We know that m ∠ABC= 90, and we are given that m ∠1 = 45. Notice that we can use the Substitution Property of Equality and substitute these values into our equation. Then, we get 45+ m ∠2= 90.
Statement
By Substitution Prop. of Equality, 45+ m ∠2= 90.
Now, we can use the Subtraction Property of Equality and subtract 45 from both sides of the equation. This gives us m ∠2 = 45.
Statement
By Subtraction Prop. of Equality, m ∠2= 45.
Notice that the measures of ∠1 and ∠2 are the same. Therefore, they are congruent by the definition of congruent angles.
Statement
∠1 and ∠2 are congruent by the definition of congruent angles.
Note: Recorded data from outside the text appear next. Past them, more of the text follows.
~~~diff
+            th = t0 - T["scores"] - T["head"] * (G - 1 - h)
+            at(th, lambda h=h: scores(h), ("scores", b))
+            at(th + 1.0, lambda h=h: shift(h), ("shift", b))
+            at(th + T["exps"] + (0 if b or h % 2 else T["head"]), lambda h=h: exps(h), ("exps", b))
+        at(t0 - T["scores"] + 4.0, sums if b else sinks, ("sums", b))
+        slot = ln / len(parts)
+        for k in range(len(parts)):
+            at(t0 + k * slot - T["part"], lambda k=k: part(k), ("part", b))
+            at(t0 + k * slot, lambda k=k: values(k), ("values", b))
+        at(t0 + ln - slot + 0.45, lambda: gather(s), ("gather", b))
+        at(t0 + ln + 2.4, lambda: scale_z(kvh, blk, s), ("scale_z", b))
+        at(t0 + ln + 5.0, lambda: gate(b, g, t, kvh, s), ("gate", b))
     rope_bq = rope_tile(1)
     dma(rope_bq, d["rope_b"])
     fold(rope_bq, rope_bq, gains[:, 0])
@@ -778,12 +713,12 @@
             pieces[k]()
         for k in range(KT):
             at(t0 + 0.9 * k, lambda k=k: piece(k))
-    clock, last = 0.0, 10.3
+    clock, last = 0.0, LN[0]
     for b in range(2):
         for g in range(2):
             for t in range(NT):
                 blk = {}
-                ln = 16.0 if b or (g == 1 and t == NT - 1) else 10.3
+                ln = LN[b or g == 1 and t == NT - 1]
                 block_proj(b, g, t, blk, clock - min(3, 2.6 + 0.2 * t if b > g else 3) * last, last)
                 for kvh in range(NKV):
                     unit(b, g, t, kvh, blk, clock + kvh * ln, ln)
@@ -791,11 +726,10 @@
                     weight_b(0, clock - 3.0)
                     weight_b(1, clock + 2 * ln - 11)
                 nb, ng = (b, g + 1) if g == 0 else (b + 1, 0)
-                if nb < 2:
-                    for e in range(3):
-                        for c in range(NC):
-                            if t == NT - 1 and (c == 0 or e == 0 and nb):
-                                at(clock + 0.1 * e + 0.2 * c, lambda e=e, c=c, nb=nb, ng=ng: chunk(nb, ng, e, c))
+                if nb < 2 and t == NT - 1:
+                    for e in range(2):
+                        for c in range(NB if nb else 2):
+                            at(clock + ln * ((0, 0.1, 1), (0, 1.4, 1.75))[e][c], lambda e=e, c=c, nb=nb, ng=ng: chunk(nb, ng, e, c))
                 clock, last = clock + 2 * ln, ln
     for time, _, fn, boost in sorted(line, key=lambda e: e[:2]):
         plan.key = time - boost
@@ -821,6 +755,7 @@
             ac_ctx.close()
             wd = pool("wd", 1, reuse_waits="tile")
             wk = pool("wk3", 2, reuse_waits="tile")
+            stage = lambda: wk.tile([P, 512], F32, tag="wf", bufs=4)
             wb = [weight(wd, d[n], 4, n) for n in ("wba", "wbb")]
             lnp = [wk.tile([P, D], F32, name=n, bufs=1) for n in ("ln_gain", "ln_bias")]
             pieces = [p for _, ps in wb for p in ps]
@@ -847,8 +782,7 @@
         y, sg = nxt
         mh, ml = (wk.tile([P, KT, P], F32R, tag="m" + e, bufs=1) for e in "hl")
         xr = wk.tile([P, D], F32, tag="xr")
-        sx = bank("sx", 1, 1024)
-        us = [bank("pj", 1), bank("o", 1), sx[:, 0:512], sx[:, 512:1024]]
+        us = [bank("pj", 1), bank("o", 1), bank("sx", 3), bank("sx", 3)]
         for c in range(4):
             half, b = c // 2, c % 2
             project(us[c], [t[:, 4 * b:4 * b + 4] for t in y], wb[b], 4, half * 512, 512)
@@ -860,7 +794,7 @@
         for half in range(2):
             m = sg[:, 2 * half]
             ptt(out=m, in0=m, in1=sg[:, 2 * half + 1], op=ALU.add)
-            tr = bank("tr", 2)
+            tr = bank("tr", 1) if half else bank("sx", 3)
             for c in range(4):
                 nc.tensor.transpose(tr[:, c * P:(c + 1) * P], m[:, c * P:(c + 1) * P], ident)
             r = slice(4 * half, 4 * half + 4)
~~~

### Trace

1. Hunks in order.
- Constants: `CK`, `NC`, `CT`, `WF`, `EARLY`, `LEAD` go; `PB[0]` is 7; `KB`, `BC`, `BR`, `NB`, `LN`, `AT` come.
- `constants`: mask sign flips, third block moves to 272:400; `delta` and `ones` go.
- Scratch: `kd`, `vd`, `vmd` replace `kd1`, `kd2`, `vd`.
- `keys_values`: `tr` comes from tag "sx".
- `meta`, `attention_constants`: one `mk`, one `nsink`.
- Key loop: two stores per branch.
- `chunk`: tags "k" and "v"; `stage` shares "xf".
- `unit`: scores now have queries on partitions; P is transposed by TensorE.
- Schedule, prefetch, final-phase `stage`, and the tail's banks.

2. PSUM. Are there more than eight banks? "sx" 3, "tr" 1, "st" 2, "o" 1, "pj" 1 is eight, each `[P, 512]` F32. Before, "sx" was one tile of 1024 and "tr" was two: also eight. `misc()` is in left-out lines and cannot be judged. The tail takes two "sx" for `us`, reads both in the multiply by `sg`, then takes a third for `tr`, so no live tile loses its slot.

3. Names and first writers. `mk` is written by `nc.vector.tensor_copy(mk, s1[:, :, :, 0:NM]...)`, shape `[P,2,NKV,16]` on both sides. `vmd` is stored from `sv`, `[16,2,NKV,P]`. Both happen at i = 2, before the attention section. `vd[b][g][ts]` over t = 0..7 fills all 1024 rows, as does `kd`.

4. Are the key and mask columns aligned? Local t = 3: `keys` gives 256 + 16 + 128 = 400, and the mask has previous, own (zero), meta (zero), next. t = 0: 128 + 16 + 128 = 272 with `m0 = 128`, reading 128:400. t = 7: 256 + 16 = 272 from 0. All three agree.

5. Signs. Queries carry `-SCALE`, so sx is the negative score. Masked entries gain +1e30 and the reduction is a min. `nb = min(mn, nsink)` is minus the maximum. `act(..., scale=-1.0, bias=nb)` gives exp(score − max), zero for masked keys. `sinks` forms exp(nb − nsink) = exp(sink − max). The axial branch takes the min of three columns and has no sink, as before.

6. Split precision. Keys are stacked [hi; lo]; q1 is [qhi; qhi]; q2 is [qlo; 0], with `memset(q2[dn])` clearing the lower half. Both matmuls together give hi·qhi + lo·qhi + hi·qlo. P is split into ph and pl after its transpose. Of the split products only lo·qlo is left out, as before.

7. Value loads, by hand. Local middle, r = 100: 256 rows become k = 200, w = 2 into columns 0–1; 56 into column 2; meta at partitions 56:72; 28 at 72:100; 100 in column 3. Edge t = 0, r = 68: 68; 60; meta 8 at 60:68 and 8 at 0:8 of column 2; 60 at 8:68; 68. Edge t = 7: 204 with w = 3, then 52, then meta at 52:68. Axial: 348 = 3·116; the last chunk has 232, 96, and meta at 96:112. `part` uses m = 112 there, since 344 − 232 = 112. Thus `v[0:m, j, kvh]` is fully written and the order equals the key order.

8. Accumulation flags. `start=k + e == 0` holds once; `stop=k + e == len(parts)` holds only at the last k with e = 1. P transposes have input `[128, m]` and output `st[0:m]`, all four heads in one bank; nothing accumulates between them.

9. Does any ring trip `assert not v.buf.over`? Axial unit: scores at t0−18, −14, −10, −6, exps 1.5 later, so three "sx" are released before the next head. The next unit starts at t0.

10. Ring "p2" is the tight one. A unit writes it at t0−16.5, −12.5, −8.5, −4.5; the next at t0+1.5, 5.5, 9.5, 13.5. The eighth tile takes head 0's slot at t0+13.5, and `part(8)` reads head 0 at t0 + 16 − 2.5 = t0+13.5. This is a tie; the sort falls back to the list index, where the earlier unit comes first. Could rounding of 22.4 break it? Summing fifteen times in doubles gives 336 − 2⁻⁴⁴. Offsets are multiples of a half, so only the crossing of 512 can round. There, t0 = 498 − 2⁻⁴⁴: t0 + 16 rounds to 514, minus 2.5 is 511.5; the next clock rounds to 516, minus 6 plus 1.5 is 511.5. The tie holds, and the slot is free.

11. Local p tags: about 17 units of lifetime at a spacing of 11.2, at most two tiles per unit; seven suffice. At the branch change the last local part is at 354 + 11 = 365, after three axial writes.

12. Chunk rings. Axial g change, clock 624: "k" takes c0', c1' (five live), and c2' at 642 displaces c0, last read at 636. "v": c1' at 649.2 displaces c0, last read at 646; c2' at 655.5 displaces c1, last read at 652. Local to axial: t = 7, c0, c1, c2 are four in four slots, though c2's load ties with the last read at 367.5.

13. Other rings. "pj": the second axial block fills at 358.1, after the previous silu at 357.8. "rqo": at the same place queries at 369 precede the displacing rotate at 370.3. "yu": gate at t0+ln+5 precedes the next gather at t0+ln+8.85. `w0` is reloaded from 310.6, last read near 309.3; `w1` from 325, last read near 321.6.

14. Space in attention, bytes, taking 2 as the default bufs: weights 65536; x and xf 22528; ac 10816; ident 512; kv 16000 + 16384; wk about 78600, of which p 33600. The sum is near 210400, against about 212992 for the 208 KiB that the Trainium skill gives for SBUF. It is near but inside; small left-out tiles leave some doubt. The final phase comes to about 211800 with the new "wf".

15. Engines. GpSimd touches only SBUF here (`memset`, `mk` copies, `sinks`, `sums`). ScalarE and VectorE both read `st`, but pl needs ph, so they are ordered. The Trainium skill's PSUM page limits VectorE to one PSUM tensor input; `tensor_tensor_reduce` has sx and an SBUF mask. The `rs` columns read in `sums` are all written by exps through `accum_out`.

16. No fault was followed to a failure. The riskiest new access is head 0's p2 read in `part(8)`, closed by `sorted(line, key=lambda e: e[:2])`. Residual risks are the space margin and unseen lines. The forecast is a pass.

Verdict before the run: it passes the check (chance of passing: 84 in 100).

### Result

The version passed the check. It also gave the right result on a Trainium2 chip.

We can tell that BR divides ∠ABC into two congruent angles. Thus, by the definition of an angle bisector, BR bisects ∠ABC, which is what we wanted to prove!
Statement
By the definition of an angle bisector, BR bisects ∠ABC.
Completed Proof
∠ABC is a right angle, so m ∠ABC=90. By the Angle Addition Postulate, m ∠1 + m ∠2 = m ∠ABC. By the Substitution Property of Equality, 45+ m ∠2 = 90. By the Subtraction Property of Equality, m ∠2 = 45. ∠1 and ∠2 are congruent by the definition of congruent angles. By the definition of an angle bisector, BR bisects ∠ABC.